Fact: It’s never too early to refine your approach to essay writing to crush it on the bar. These tips will help you gear up to write some practice essays during bar prep, and maximize the points you grab from the board of bar examiners during the big show.
Two Types of Questions
There are Multistate Essay Examination (MEE) questions and essays written by the state board of bar examiners. Know which type you will encounter, because the rules and topics will vary. MEE questions are written be the National Conference of Bar Examiners (NCBE) and are graded by state bar examiners. The state essay questions are written by the particular state’s board of bar examiners and/or practicing attorneys and will be graded by the same. The amount of time allotted for each question will vary depending on where you are testing. MEE bar takers are typically given 30 minutes per essay, but some states allow 30-60 minutes for responses. Knowing how much time you have to answer will help you develop an attack strategy. The subject that might be tested will also vary between MEE states and state-specific exams. Learning what you will face is critical, so do your homework early.
The Question is Calling
Issue spotting is king. If you don’t know what the bar examiners are looking for, you will only stumble into those points. There are typically three types of questions: general multi-issue, issue-specific, and interrogatories.
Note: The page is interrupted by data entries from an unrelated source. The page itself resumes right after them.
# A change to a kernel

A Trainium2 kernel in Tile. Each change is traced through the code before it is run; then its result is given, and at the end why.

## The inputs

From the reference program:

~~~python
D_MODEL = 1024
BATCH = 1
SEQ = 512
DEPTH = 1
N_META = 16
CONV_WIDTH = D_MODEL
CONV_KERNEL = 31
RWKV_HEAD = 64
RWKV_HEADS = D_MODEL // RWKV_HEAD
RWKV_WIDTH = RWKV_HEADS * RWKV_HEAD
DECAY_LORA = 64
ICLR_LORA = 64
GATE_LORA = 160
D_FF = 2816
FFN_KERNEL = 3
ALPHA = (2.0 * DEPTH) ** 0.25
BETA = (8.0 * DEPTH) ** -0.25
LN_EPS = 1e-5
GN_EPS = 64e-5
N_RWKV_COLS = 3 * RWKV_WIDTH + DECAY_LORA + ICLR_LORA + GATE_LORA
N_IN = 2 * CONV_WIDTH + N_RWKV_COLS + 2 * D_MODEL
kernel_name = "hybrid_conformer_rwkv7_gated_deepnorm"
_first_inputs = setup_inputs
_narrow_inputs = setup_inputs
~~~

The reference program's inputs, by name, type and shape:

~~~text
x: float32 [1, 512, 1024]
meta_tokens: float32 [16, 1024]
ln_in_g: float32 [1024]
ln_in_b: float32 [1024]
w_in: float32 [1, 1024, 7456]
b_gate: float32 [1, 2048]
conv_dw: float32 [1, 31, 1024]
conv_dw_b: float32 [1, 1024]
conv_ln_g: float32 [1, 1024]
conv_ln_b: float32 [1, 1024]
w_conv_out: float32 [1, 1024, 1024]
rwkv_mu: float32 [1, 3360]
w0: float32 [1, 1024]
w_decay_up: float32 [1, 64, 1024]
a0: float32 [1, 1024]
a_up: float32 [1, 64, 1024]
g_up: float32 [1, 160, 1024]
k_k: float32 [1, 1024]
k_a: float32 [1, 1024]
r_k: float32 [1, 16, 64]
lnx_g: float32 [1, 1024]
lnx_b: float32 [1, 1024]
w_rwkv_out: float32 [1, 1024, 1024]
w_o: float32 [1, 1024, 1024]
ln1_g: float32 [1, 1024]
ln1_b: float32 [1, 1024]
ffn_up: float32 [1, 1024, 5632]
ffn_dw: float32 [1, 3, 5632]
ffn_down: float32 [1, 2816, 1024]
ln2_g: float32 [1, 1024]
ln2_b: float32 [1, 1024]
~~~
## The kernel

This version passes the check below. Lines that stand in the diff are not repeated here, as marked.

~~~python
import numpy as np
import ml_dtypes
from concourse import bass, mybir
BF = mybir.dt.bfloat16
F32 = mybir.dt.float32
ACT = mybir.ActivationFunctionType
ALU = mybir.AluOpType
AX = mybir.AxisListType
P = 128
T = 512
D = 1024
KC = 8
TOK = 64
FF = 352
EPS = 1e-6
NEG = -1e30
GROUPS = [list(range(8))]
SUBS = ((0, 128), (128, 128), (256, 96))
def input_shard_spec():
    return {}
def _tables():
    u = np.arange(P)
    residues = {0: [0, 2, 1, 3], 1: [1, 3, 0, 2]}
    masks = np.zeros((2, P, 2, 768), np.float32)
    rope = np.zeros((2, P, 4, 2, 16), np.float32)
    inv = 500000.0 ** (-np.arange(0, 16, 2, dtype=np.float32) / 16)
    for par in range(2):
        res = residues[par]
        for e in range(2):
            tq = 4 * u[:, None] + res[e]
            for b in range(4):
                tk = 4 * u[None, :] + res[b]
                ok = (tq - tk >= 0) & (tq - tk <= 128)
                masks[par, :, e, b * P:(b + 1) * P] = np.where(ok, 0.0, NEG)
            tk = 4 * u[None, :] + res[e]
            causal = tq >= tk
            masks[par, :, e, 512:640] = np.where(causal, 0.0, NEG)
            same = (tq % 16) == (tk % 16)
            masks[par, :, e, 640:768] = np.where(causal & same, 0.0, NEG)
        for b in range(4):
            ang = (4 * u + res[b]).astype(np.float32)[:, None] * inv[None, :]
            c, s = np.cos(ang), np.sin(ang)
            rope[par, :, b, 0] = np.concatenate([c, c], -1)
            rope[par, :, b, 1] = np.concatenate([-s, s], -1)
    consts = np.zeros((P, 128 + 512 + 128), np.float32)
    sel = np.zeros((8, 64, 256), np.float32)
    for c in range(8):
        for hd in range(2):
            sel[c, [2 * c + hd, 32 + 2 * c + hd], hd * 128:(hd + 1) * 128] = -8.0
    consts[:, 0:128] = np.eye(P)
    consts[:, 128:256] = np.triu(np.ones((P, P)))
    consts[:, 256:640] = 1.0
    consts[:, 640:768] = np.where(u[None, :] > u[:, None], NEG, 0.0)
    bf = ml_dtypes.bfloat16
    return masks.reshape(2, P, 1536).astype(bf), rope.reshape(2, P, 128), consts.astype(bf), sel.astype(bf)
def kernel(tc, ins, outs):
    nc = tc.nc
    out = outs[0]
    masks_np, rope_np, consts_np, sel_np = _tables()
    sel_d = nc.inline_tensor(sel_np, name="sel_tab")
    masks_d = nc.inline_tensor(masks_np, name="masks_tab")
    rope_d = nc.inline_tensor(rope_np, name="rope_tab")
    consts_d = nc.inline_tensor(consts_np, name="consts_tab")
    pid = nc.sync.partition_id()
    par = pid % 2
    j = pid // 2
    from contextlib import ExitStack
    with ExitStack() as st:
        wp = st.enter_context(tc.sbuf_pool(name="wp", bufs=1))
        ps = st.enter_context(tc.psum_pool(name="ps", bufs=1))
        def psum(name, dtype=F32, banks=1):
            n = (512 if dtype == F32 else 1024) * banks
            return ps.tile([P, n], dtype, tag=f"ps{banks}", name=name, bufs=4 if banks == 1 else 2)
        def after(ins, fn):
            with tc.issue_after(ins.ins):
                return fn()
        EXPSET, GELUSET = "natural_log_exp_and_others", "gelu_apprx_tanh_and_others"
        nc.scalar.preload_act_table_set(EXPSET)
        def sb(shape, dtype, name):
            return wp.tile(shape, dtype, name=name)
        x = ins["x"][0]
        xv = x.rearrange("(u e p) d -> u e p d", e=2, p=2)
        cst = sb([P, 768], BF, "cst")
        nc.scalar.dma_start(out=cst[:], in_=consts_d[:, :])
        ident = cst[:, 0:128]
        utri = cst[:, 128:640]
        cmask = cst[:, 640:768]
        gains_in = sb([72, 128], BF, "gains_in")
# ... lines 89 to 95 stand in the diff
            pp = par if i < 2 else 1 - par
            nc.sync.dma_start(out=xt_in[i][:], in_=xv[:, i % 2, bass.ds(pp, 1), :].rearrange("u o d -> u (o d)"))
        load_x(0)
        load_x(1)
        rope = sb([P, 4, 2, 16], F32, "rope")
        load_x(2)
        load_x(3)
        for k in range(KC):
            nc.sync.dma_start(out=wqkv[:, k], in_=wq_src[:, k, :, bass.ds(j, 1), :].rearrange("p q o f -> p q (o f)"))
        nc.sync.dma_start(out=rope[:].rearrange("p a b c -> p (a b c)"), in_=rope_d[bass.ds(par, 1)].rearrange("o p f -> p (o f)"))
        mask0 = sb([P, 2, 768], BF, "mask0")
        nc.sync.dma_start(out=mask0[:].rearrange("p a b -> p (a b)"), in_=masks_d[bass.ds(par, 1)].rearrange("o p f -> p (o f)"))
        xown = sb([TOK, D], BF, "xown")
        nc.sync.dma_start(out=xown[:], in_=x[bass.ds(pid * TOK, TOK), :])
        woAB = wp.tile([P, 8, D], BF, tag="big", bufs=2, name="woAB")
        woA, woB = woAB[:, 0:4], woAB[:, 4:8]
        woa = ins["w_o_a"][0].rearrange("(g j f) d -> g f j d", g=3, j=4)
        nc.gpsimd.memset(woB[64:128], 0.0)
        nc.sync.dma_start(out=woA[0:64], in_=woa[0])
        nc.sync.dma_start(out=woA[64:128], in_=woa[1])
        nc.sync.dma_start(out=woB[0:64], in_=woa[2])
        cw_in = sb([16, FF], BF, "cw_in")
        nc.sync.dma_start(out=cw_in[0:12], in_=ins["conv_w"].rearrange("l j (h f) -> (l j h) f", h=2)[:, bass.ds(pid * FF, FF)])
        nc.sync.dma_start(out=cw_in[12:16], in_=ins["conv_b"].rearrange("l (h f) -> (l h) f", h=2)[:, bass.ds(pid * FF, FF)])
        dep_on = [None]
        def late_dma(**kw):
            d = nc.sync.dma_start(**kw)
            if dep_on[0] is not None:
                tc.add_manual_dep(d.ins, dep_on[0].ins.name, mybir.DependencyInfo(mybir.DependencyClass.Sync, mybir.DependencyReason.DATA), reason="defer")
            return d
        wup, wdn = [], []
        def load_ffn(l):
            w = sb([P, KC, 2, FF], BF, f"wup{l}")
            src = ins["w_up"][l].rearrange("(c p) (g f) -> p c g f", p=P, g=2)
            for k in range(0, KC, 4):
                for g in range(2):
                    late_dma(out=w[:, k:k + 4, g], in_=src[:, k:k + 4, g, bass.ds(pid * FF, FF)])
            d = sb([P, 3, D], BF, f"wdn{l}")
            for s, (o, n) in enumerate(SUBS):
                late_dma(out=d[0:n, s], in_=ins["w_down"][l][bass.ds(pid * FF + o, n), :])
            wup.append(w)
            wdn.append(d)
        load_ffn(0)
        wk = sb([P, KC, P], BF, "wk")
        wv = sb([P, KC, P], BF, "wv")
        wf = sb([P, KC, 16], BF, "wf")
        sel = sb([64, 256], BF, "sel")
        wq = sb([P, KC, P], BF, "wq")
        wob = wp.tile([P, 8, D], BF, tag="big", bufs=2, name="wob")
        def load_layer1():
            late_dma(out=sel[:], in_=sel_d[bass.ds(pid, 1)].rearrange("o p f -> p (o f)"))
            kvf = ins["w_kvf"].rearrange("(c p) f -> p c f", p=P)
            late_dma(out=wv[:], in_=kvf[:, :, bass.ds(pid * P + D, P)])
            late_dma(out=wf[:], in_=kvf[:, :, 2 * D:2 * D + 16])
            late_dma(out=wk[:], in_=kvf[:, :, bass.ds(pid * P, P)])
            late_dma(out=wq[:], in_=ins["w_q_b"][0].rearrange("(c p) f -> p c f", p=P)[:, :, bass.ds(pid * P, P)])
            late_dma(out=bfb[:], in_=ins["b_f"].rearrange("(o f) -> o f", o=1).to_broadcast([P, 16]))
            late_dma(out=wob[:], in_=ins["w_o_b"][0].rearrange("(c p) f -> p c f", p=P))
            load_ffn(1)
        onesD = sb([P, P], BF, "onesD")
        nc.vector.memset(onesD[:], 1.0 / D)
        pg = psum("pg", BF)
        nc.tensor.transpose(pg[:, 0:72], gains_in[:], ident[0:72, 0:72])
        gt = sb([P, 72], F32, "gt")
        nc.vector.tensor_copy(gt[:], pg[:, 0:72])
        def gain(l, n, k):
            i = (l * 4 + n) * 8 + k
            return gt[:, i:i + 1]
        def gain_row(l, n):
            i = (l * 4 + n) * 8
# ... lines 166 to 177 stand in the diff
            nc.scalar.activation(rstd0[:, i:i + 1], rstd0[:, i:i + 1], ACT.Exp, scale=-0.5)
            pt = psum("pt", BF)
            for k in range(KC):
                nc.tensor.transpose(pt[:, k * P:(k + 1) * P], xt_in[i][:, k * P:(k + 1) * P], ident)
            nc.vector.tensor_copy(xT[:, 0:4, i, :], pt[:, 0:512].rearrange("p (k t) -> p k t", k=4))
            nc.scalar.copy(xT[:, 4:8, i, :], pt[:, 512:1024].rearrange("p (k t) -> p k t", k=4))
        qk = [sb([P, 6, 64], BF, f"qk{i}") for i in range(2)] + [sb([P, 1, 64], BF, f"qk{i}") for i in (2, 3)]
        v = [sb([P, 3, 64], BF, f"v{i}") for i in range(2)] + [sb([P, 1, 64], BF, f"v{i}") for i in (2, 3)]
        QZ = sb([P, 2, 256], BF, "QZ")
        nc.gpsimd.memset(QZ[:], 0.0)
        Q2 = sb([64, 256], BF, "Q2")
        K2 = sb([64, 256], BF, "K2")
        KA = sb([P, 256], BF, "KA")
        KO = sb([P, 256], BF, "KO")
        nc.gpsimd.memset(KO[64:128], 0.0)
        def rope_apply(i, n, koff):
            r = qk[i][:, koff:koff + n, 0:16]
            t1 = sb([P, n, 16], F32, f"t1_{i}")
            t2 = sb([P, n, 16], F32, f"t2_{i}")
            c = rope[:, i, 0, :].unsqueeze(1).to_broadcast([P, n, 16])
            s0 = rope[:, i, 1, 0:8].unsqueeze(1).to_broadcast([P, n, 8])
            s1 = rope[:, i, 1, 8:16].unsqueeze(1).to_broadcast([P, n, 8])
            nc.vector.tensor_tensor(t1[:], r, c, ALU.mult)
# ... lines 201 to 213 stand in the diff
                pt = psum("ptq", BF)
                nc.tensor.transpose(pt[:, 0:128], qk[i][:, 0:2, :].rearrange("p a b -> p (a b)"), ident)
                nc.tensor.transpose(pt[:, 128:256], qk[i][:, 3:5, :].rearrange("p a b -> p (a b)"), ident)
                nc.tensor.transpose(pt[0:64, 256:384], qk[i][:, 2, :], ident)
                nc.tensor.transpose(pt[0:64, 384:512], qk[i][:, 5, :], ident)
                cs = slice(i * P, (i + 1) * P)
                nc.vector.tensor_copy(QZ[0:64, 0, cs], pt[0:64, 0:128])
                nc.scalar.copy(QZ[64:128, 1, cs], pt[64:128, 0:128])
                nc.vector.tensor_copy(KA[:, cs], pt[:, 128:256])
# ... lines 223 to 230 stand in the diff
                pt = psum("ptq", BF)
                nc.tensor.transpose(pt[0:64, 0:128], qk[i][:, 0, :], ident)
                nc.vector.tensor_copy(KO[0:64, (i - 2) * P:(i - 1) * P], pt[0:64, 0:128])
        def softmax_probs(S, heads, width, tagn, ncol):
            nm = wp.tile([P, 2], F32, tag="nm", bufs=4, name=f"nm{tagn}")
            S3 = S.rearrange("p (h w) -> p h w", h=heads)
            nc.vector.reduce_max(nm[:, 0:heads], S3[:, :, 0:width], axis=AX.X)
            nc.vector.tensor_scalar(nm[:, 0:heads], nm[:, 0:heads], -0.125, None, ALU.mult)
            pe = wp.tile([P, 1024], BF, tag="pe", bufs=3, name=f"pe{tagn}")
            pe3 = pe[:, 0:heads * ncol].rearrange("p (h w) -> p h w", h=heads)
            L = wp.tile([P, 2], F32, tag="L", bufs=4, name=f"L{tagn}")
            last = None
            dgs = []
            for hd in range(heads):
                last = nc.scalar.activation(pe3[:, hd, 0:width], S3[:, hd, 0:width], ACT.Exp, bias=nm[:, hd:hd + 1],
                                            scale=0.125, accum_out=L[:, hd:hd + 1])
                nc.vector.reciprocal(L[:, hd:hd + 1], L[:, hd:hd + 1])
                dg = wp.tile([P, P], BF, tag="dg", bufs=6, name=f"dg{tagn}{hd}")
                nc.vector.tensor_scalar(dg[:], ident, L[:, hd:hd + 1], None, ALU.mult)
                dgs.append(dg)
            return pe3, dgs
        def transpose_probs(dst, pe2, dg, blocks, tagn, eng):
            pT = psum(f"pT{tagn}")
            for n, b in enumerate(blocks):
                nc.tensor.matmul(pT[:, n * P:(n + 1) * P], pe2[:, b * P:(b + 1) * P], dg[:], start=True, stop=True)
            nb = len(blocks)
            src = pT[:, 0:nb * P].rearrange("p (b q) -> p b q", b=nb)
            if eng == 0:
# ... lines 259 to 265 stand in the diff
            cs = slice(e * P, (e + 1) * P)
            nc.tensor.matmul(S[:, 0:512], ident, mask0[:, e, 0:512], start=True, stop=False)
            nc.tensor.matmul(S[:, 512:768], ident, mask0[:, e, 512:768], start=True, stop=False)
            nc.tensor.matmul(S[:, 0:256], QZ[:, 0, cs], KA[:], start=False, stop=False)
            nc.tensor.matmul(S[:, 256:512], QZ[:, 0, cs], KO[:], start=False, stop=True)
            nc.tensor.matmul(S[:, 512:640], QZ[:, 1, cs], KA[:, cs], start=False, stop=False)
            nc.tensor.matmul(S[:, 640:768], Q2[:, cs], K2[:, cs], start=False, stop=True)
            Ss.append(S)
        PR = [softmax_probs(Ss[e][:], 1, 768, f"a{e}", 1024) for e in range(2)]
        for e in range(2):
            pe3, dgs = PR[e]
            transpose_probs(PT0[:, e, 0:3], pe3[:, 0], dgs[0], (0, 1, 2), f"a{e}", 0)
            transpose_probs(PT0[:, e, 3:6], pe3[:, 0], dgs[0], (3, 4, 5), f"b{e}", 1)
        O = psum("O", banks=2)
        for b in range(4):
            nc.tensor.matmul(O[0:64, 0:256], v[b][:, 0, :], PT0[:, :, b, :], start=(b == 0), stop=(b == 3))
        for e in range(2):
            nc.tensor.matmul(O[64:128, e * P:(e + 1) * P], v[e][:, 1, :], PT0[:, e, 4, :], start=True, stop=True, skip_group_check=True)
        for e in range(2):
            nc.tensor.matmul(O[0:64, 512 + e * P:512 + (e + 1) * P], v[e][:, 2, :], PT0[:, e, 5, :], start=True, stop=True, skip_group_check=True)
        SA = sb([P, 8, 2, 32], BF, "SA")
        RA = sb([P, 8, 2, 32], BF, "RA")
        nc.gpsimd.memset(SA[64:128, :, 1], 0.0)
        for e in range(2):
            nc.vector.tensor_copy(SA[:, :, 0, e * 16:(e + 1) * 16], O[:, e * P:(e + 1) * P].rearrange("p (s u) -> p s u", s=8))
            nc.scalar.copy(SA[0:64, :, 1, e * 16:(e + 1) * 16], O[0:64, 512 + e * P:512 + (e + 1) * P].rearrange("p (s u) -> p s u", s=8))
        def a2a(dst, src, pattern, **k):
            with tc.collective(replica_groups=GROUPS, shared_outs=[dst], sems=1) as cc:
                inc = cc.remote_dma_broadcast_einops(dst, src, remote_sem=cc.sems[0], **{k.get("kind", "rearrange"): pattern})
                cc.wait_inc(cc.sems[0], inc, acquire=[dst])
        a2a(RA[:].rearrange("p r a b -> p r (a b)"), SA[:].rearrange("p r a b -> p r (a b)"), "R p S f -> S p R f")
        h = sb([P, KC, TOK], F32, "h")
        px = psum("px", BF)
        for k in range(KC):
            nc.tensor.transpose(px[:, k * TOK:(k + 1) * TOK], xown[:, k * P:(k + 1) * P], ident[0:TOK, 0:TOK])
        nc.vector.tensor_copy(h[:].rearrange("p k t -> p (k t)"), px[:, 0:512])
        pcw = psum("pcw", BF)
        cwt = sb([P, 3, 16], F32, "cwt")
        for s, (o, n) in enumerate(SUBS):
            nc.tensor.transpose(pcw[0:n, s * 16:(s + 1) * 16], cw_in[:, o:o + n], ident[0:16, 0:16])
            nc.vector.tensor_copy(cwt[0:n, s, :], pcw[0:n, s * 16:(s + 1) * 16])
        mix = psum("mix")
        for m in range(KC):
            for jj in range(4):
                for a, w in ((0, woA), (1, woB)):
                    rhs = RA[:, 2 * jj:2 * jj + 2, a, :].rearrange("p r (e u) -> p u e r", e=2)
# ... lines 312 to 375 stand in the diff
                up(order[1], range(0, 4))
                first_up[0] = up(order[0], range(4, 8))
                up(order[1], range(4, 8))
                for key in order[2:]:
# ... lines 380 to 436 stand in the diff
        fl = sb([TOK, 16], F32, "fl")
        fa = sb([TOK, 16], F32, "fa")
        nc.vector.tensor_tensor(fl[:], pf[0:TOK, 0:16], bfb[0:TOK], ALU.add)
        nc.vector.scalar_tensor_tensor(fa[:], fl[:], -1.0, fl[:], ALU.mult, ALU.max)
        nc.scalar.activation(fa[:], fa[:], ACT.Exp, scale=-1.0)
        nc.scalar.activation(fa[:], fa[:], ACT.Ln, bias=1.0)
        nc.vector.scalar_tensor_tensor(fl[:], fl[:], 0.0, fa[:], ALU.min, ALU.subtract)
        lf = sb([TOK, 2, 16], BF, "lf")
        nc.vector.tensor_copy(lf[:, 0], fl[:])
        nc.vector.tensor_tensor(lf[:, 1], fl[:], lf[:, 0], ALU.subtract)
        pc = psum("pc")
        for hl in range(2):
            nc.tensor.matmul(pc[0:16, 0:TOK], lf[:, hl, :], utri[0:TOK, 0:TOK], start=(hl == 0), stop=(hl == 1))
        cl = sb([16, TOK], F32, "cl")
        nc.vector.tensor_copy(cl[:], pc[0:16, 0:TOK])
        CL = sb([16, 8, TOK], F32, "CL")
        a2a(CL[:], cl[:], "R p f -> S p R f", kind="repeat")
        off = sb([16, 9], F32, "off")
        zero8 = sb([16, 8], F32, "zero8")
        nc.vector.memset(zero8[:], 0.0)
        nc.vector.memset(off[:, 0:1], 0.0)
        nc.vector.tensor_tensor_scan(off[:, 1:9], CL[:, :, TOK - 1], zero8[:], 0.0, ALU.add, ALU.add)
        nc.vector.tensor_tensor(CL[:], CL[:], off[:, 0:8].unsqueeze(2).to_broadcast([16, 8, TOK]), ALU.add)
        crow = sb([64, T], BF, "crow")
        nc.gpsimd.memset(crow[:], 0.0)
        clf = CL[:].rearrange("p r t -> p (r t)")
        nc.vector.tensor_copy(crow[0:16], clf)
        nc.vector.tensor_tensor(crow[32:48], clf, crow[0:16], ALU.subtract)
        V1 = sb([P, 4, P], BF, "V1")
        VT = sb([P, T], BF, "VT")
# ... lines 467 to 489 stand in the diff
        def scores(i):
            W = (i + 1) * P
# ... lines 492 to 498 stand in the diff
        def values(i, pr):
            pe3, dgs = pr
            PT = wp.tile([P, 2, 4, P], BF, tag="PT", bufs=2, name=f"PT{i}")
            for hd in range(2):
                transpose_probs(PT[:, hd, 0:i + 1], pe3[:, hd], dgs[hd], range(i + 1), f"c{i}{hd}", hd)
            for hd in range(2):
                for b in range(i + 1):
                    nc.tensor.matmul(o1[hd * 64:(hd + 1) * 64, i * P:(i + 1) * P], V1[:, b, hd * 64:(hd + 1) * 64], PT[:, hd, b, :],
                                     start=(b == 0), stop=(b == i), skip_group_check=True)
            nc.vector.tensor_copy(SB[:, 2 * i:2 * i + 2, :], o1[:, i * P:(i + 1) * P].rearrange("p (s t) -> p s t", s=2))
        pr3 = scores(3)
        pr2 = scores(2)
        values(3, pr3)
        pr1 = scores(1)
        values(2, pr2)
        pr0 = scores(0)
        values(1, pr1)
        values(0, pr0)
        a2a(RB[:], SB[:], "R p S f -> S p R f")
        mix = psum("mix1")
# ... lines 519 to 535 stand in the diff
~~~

With the multi-issue questions, the call of the question will be pretty general. For example, the question will present you with a client who needs your advice in a particular area of law and ask for a memo discussing the client’s rights and remedies.
The issue-specific questions will have a more tailored call of the question with one to three issues that you will need to analyze. These questions will require a more succinct analysis. For example, the question will ask: What, if any, liability does a client face under the circumstances described in the fact pattern.
The interrogatory-based questions will look like the short-answer questions you have grown to love in law school exams. An example might be: Explain whether the officer’s seizure of evidence from the suspect’s living room violated the suspect’s constitutional rights.
How to Approach
In my experience, it has really helped to know where I am going to end up before I set out to answer the question. This might reduce rambling, save you precious time, and keep you focused on the call of the question.
- Start with the question and the last one or two sentences before the question.
- Next, read the facts. It makes sense to underline, highlight, or make notes (if possible) to help with the next step.
- After that, quickly outline the issues. Follow the basic IRAC/CRAC format. The bar examiners know this structure and can quickly consume your answer if you present an organized, familiar response pattern.
- Finally, begin writing by filling in your narrative around the outline you drafted. If you run out of time, the outline that you drafted might get you a few points.
Short and Sweet
The bar examiners will spend, on average, about five minutes grading each response, so be concise. Your response needs to be fuller than a basic outline, but shorter than War and Peace.
It is fine to start your response with a short conclusion, or, believe it or not, a single word issue statement (e.g. Battery, Custody, etc.) will suffice and get you the points for issue identification. The points here are limited so be succinct.
State the rule clearly and provide the context for the rule in your response. Of course, the lion’s share of the points will come from your analysis, but if your rules are wrong, you are going to struggle to get the points. To be brief, it’s fine to list elements and factors using numbers or bullets. It’s also acceptable to underline the rule statements to bring attention to them for the grader. Finally, abbreviations are okay, but be careful. If it’s not commonly used (e.g. K for contract) the bar examiner may not know what you’re talking about without a parenthetical definition.
It can be an effective trick to signal that you are beginning your analysis. Start with “Here…” or “In this case…” to make it abundantly clear. This is a great way to announce where you are at in the process. Use the rules listed in the rule section as a checklist and to make sure that you are using facts from the fact pattern in your analysis. In a sense, it’s like what your grade school teachers always told you, “show your steps.” Using transition words will also help the grader follow along. Finally, it is a good idea to provide counter-arguments to show that your knowledge and mastery of the rules is comprehensive. Analysis is where you maximize the bang for your buck!
Start your conclusion with the word “therefore” or “in conclusion” to make sure the grader knows exactly where they are in the response journey. It is okay to say something is “likely” or “unlikely,” but it’s not okay to add random facts or rules in the conclusion. Like everything else, keep your response short and sweet.
Remember who you are writing for and how they will consume your response and write accordingly. Long paragraphs are hard to read, so keep it short and use headings. Don’t be overly conclusory; your job is to explain, explain, explain. Absolutely don’t write words like “I think,” “I believe,” or use personal pronouns. Be a legal analysis machine. You got this!